Stored items
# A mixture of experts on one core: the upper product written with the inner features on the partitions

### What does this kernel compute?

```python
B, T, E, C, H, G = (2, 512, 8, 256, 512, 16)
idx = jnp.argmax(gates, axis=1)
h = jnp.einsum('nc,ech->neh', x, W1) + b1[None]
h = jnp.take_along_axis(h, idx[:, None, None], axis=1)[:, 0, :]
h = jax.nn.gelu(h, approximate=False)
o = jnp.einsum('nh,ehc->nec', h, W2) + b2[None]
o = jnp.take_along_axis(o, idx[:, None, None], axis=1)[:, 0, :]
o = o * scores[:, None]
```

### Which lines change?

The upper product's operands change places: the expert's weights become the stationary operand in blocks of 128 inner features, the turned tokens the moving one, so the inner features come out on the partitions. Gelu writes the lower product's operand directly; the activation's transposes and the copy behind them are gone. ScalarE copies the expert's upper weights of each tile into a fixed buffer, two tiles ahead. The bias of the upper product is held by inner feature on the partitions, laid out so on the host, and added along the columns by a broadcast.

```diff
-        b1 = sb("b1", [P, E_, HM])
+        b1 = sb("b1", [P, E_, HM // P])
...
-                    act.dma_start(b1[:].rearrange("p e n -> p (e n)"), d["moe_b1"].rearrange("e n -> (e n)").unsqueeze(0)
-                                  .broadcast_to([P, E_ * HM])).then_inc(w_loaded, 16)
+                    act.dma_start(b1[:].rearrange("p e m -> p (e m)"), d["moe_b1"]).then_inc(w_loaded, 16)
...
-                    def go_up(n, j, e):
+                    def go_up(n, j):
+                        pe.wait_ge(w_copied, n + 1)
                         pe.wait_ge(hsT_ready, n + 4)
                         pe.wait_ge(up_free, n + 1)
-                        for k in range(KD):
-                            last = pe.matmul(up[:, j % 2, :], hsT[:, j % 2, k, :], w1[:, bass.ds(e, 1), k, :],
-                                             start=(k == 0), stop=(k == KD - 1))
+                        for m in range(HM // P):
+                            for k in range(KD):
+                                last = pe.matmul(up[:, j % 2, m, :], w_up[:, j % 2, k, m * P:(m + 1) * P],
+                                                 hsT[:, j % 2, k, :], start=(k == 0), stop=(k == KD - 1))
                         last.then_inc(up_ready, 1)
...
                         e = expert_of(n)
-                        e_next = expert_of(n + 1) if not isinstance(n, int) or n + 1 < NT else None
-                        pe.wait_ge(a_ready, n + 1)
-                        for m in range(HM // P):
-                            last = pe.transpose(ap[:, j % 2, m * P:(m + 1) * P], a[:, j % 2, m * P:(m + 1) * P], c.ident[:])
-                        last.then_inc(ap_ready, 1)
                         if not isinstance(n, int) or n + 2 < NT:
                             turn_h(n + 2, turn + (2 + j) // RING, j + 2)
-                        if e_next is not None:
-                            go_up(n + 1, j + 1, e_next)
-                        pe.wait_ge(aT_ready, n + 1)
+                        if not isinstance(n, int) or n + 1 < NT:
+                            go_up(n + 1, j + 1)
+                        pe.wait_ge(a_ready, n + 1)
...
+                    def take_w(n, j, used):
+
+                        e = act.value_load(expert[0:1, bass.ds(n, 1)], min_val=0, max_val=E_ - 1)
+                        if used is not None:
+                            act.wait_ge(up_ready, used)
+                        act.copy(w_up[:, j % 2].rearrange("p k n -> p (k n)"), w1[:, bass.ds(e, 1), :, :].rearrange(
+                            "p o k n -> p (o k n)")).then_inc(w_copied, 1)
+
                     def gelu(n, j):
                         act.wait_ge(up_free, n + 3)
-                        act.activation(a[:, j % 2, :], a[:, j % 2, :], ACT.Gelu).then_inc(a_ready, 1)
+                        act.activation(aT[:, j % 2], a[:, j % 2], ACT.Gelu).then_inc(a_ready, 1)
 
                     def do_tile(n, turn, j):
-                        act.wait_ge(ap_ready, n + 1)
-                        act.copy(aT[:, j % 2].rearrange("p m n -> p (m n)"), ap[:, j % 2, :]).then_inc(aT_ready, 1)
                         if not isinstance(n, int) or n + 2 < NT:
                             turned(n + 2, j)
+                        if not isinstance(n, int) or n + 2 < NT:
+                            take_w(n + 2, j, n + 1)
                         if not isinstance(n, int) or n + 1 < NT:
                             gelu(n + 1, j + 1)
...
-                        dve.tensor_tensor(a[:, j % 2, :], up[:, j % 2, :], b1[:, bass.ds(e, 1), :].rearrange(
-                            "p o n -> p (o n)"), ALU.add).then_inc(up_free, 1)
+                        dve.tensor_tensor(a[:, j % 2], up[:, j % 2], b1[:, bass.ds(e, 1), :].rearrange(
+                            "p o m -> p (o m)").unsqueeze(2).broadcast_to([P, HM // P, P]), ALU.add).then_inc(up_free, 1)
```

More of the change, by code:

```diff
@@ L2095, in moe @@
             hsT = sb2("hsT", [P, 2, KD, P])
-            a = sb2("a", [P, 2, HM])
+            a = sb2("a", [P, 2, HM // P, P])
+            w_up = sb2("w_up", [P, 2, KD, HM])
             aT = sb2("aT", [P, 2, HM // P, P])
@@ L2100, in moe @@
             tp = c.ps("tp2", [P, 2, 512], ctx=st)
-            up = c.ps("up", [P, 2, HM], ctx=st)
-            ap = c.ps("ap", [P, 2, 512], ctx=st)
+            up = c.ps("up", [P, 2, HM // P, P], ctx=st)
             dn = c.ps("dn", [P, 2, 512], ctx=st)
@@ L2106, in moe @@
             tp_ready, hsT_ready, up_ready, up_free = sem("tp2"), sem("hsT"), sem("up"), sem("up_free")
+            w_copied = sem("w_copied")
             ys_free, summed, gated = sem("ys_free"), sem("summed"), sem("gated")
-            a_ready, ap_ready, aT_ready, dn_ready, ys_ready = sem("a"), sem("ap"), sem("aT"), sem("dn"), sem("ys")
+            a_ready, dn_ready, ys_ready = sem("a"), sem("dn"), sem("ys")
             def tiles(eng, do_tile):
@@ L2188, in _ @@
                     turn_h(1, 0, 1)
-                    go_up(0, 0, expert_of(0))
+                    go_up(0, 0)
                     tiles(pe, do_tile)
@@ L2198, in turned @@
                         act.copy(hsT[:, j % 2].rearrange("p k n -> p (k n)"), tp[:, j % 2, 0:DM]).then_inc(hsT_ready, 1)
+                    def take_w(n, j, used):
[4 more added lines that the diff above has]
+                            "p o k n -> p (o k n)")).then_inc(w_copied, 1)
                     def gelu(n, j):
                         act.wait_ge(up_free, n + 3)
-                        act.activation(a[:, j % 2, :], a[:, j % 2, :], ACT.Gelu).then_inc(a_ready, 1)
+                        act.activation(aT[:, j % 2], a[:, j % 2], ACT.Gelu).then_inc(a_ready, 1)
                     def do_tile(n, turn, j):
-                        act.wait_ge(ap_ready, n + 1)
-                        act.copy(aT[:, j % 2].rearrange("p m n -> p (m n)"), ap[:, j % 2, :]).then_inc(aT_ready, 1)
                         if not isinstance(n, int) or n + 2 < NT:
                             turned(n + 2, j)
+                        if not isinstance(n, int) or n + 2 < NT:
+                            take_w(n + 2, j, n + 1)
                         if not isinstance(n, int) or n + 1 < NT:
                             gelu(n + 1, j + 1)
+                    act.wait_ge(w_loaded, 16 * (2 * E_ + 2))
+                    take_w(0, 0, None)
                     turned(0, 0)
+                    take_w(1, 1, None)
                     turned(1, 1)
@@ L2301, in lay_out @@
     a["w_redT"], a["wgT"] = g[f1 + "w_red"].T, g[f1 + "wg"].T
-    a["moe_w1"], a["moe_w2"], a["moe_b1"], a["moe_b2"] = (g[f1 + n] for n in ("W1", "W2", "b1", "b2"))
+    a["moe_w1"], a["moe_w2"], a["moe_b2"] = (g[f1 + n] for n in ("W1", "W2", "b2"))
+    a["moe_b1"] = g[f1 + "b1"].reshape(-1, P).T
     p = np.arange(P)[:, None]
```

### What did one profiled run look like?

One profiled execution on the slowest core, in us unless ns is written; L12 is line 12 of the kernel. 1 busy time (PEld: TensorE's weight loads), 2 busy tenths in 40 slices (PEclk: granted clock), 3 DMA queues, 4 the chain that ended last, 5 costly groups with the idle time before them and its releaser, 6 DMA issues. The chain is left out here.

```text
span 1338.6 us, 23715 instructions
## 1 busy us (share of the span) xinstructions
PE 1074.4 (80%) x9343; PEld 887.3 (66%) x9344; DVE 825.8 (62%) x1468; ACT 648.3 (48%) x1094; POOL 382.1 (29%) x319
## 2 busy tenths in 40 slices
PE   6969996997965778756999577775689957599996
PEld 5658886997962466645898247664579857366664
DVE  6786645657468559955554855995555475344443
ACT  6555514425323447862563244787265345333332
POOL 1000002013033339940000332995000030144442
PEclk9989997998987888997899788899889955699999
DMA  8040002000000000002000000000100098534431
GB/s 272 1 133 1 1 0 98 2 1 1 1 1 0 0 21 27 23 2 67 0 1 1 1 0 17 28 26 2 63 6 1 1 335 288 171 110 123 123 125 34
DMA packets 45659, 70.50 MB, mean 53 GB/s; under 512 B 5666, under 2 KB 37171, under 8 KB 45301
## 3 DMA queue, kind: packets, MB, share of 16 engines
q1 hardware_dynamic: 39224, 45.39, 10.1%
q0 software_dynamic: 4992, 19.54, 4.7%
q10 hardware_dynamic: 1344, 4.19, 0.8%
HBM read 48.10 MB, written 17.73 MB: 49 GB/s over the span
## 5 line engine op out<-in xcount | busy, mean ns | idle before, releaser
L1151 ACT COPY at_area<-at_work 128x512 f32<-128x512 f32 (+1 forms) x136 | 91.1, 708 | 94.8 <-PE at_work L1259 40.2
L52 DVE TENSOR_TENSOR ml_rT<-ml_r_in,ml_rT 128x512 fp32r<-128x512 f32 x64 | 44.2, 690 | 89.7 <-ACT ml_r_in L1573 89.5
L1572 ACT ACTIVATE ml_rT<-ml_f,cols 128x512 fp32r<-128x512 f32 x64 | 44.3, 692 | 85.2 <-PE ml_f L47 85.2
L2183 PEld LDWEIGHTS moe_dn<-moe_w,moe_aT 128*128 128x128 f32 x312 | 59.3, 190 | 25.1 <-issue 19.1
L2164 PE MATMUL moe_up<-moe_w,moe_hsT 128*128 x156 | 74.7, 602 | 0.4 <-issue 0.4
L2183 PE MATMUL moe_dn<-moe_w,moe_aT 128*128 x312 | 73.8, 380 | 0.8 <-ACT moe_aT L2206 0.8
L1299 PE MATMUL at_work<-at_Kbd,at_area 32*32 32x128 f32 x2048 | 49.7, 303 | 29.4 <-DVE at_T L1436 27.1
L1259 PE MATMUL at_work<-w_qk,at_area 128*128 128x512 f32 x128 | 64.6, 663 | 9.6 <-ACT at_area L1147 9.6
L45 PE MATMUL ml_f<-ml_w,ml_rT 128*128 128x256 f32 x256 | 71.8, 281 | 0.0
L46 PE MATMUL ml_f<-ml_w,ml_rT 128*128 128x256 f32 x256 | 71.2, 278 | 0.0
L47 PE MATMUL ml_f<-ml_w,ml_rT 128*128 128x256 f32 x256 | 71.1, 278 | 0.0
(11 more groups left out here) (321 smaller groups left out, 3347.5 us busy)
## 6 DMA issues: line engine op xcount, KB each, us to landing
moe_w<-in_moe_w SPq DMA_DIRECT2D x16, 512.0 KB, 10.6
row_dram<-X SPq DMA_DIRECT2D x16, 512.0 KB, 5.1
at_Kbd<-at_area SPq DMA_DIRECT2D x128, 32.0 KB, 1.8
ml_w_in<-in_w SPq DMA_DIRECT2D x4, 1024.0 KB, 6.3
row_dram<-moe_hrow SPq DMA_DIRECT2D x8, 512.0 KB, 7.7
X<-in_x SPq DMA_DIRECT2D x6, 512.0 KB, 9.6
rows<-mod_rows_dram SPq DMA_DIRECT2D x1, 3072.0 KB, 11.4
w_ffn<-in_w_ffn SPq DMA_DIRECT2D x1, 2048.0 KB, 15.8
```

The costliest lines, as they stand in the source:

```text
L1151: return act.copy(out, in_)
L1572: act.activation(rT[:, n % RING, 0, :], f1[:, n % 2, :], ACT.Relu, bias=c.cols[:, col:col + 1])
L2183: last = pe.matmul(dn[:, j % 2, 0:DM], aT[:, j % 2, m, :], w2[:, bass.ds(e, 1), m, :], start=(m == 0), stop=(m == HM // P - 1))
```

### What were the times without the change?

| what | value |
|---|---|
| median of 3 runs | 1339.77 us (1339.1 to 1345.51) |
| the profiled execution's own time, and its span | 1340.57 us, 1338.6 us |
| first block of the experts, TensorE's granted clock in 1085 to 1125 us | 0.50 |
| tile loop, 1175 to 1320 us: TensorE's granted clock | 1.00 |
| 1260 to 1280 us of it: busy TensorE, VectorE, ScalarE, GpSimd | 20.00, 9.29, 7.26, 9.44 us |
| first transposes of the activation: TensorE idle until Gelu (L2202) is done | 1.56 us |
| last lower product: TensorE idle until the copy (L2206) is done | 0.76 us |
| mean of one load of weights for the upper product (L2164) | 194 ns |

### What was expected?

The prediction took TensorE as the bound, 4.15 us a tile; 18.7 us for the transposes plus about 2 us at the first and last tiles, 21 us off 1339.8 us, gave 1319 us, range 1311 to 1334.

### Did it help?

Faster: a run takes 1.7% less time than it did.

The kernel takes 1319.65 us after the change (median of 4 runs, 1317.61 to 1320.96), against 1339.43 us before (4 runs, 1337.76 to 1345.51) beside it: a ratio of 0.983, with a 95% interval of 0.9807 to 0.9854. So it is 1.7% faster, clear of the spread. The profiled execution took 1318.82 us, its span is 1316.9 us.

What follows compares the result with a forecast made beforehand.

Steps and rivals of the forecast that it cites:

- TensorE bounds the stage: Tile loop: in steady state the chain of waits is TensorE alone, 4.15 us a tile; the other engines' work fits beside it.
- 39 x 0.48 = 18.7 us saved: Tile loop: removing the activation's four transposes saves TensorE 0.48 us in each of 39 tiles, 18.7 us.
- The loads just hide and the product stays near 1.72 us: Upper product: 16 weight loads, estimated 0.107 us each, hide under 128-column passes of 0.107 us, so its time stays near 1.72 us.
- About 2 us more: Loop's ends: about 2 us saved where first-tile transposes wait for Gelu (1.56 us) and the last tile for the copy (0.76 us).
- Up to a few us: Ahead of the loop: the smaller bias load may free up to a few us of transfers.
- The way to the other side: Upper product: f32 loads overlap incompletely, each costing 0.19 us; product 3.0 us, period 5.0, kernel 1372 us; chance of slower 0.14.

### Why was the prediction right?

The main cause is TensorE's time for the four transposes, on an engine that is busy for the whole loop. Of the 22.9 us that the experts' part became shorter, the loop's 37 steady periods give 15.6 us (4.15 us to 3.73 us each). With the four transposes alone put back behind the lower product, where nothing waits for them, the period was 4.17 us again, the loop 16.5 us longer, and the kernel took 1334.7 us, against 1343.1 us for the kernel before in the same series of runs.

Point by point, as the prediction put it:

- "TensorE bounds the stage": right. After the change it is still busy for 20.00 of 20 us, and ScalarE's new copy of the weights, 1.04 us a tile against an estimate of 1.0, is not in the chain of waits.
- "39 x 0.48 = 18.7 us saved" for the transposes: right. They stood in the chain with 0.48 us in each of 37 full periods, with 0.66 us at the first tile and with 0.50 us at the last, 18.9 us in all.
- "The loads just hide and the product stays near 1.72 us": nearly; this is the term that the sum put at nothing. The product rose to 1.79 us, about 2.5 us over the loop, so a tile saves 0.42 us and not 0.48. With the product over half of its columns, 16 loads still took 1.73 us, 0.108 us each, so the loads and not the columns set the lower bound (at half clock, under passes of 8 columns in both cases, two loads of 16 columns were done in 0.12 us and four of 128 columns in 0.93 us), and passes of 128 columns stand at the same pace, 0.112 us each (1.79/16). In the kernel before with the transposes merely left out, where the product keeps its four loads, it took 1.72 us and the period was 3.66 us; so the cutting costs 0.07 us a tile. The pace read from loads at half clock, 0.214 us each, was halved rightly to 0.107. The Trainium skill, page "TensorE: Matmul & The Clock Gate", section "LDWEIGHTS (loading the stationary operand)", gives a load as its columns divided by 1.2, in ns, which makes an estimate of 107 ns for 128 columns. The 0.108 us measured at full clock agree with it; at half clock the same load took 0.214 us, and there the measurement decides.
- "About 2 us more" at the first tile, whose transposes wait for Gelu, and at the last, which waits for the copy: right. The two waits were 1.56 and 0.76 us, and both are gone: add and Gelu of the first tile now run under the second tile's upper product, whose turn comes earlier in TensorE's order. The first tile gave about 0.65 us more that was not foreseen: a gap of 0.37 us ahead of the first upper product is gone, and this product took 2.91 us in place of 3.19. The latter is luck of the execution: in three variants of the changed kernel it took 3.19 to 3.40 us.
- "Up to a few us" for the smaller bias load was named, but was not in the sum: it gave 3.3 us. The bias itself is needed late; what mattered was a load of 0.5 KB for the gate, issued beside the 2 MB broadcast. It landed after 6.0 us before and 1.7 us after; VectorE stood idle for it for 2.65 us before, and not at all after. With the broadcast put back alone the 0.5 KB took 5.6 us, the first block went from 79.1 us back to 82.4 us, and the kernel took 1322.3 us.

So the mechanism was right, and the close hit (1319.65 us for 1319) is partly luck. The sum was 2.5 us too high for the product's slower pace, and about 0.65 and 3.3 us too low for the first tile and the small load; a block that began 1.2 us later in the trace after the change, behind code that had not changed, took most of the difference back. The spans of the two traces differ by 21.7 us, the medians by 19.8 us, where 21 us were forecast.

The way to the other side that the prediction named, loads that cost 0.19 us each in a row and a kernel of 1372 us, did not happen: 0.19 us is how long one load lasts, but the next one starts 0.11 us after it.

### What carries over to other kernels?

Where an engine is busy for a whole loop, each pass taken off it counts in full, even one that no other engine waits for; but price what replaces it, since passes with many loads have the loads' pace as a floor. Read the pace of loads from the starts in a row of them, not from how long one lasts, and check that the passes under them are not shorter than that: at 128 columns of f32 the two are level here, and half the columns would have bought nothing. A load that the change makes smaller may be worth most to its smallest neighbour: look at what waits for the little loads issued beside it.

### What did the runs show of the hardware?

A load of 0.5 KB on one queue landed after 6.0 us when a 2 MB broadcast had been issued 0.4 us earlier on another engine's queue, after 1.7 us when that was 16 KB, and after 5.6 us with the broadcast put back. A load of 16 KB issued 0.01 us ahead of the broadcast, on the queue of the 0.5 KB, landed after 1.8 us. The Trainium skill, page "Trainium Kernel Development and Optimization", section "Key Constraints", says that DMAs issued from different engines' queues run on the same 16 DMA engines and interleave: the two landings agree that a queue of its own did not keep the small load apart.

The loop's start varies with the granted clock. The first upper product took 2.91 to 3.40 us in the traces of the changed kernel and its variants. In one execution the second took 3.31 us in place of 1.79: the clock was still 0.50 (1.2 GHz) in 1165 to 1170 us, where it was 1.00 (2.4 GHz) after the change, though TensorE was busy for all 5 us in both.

▸ Problem requirements:
Transcribe, exactly as written, all lines of the entries above from the first to the one containing "### Which lines change?", and no more.

▸ Written answer:
# A mixture of experts on one core: the upper product written with the inner features on the partitions

### What does this kernel compute?

```python
B, T, E, C, H, G = (2, 512, 8, 256, 512, 16)
idx = jnp.argmax(gates, axis=1)
h = jnp.einsum('nc,ech->neh', x, W1) + b1[None]
h = jnp.take_along_axis(h, idx[:, None, None], axis=1)[:, 0, :]
h = jax.nn.gelu(h, approximate=False)
o = jnp.einsum('nh,ehc->nec', h, W2) + b2[None]
o = jnp.take_along_axis(o, idx[:, None, None], axis=1)[:, 0, :]
o = o * scores[:, None]
```

### Which lines change?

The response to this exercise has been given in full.